Через пять минут Крутиков вышел из магазина, сжимая в руке небольшой сверток.
Когда персональная «Волга» плавно вписалась в поток несущихся по Русаковке машин, мысли Сергея Федоровича вновь потекли по наезженной колее.
«Обязан, обязан принять меры... решительные и крутые Зло надо искоренять в зародыше!» В глубине души Крутиков понимал, что с искоренением в зародыше он опоздал лет так на десять; но неистребимая привычка к трибунной риторике давала себя знать и в бытовых вопросах.
Тайком от водителя Сергей Федорович, слегка развернув обертку, поглаживал уложенный в портфель хлыст, и живописные картины «решительных и крутых мер» сами собой возникали в его сознании. Он со смаком представлял себе, как вызывает Эльвиру для серьезного разговора... как суровым голосом разъясняет ей причины своего неудовольствия... И вот уже слетает с дочери вся эта мерзкая и наглая манера, усвоенная ею в последнее время... Робко и жалобно, как нашкодившая малолетка, она умоляет о пощаде... Но он неумолим, он тверд в своем намереньи выбить дурь из ее хорошенькой головки... Вот по его приказу дочь, жалобно подвывая, спускает до колен свои неизменные ливайсы (хоть бы когда юбку надела, как положено девчонке!) и покорно выставляет соблазнительно округлый задик (не далее как сегодня утром Эльвира, нахально шмыгнув перед носом отца в ванную, дала ему возможность хорошо рассмотреть свой «постерьор», прикрытый одними лишь непристойно крохотными и к тому же совершенно прозрачными трусиками)... Сергей Федорович заносит вооруженную хлыстом руку, и жестокая, но безусловно необходимая экзекуция начинается...

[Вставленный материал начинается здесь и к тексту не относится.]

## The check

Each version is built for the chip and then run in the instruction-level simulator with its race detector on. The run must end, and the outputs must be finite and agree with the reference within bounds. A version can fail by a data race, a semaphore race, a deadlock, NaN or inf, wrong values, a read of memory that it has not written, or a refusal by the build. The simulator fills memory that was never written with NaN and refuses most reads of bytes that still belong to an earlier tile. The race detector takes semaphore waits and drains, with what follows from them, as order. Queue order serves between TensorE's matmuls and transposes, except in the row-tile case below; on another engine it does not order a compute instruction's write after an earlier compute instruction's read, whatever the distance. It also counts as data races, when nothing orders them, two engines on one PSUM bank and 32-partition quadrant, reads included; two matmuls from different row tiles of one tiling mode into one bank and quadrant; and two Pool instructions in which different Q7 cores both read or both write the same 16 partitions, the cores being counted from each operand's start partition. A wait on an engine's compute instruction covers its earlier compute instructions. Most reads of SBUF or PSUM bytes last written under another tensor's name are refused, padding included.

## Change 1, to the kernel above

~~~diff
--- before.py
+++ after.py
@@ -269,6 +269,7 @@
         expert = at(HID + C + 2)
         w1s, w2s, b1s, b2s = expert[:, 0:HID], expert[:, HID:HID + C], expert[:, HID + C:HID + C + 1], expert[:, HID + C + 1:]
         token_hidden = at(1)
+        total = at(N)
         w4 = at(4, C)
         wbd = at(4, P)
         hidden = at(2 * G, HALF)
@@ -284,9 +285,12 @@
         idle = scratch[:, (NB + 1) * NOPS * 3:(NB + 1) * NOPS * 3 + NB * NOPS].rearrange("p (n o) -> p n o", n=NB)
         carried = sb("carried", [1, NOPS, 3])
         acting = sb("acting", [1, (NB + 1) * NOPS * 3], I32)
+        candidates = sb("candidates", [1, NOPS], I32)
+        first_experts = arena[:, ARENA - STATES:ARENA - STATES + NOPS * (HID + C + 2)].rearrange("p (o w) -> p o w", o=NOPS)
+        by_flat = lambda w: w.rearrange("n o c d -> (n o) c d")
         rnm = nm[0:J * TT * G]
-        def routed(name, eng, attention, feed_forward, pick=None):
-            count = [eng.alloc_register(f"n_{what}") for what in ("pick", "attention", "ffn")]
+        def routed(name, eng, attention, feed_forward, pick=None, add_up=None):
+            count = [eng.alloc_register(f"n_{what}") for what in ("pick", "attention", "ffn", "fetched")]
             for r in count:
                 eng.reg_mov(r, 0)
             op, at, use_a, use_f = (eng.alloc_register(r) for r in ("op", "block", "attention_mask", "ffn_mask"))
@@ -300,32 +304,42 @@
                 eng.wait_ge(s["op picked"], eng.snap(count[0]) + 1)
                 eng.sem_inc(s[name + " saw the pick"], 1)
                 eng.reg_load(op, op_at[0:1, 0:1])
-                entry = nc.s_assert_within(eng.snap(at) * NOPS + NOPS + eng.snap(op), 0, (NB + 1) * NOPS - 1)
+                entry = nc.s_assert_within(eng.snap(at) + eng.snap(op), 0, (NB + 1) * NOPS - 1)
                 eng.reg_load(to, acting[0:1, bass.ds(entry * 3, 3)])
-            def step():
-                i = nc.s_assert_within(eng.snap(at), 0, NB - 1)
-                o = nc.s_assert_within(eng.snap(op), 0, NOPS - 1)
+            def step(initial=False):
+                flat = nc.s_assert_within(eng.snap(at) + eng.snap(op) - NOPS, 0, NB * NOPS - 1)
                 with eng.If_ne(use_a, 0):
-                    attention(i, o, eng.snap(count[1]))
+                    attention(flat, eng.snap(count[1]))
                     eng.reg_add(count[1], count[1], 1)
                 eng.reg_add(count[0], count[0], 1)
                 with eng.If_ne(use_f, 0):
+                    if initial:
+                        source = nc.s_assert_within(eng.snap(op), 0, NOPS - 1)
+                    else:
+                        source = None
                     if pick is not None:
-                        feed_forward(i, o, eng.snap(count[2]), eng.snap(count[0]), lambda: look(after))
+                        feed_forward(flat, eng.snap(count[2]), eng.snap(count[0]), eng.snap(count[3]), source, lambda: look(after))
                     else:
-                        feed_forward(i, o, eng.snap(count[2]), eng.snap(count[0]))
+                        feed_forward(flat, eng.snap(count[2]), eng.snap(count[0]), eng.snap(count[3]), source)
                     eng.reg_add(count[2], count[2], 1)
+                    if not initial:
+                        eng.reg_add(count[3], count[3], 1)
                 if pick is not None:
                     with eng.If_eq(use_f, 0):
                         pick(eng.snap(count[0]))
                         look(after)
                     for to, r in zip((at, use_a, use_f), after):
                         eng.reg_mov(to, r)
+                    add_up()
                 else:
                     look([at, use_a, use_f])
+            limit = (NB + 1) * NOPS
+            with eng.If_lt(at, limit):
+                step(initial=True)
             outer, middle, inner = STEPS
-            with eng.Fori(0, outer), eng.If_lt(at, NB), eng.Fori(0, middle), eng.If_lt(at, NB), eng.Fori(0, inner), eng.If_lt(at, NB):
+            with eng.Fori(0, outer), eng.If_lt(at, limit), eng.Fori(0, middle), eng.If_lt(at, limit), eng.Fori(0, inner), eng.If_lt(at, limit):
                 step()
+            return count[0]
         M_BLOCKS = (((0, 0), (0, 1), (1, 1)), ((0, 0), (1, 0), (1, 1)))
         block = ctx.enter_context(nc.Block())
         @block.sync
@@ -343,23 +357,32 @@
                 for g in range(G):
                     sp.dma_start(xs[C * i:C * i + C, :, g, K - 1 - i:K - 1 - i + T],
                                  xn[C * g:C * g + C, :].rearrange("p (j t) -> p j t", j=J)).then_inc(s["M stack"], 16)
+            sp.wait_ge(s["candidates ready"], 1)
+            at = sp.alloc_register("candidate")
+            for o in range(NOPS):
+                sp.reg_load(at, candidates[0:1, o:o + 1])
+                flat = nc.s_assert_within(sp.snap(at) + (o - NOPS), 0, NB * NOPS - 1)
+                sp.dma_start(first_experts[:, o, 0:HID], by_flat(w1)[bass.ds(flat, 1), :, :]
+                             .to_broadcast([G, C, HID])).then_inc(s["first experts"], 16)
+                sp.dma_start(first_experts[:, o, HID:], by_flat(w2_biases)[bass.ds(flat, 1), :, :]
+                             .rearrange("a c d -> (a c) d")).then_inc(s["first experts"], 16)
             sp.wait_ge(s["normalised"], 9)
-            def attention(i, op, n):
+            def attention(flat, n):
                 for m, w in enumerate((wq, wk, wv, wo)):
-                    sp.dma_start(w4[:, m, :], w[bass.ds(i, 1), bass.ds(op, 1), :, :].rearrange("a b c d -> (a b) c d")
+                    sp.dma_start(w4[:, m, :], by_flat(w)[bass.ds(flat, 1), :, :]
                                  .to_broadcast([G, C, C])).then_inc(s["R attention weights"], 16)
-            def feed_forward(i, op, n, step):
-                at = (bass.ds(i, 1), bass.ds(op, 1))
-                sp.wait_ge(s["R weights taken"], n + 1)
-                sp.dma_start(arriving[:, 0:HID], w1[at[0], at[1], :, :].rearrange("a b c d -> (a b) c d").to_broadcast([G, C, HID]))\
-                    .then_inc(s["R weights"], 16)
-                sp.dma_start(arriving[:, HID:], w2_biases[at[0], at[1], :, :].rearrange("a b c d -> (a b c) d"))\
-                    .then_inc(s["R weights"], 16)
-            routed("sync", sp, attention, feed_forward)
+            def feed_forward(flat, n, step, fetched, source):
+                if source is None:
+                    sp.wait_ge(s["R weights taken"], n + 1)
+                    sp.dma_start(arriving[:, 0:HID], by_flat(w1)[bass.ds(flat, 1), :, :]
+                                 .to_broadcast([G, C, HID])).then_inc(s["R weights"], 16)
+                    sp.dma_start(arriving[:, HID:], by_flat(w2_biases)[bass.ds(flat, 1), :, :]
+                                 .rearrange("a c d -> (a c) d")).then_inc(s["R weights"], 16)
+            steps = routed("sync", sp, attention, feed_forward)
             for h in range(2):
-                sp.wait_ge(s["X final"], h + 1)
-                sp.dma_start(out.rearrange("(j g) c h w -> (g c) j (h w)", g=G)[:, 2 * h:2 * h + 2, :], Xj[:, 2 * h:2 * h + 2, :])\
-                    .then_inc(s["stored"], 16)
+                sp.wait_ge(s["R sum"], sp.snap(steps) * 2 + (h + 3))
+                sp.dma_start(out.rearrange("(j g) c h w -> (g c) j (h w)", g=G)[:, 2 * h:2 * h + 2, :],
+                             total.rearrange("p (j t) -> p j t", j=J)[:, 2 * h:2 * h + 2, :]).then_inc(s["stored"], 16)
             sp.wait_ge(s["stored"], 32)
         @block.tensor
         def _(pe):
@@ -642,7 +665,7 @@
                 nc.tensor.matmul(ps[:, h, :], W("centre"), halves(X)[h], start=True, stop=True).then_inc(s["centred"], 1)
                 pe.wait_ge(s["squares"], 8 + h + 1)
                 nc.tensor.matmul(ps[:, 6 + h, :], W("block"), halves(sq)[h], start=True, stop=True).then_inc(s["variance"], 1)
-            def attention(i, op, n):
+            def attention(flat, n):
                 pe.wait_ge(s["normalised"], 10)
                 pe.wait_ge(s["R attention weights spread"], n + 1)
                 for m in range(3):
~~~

...Едва Сергей Федорович вошел в прихожую, как из гостиной раздался зычный голос его дородной супруги Марии Михайловны, в девичестве Непукайло:
«Вытри ноги как следует! Дуся только что пол натерла!» (Дуся была приходящей домработницей Крутиковых).
«Хорошо, Машенька» – привычно льстивым голосом отозвался Сергей Федорович и с покорностью робота принялся водить ногами по расстеленной у двери тряпке. Лишь после двухминутного обряда очищения он решился робко ступить ножкой на сверкающий паркет и, испуганно проверив ненарушенность его – паркета – невинности, проследовал в комнаты. Запечатлев на милостиво подставленной мясистой щечке жены преданный поцелуй, Крутиков собрался было пойти умыться, но в этот момент в дверях возникла дочь.
«Пап, принес?» – требовательным тоном спросила Эльвира, не считая нужным поздороваться с папашкой.
«Принес, доченька» – все тем же льстивым голосом ответил Крутиков, косясь на Марию Михайловну. Предупреждая готовое сорваться с губ дочери приказание, он расстегнул портфель и, достав из него сверток, протянул Эльвире. Та немедленно развернула упаковку и с восторгом оглядела хлыст.
«Джулька! Джулька!» – заорала Эльвира, как всегда забыв поблагодарить отца за исполненное поручение.
На ее зов в комнату на рысях влетела здоровенная молодая догиня и, привычно рыкнув на привычно съежившегося Крутикова, с радостным визгом кинулась передними лапами на грудь своей хозяйке.
«Ну, Джулька, держись теперь!» – воскликнула Эльвира, одной рукой обнимая псину за шею, а другой размахивая в воздухе поскрипывающим новеньким хлыстом. – «Теперь-то уж я займусь твоим воспитанием!»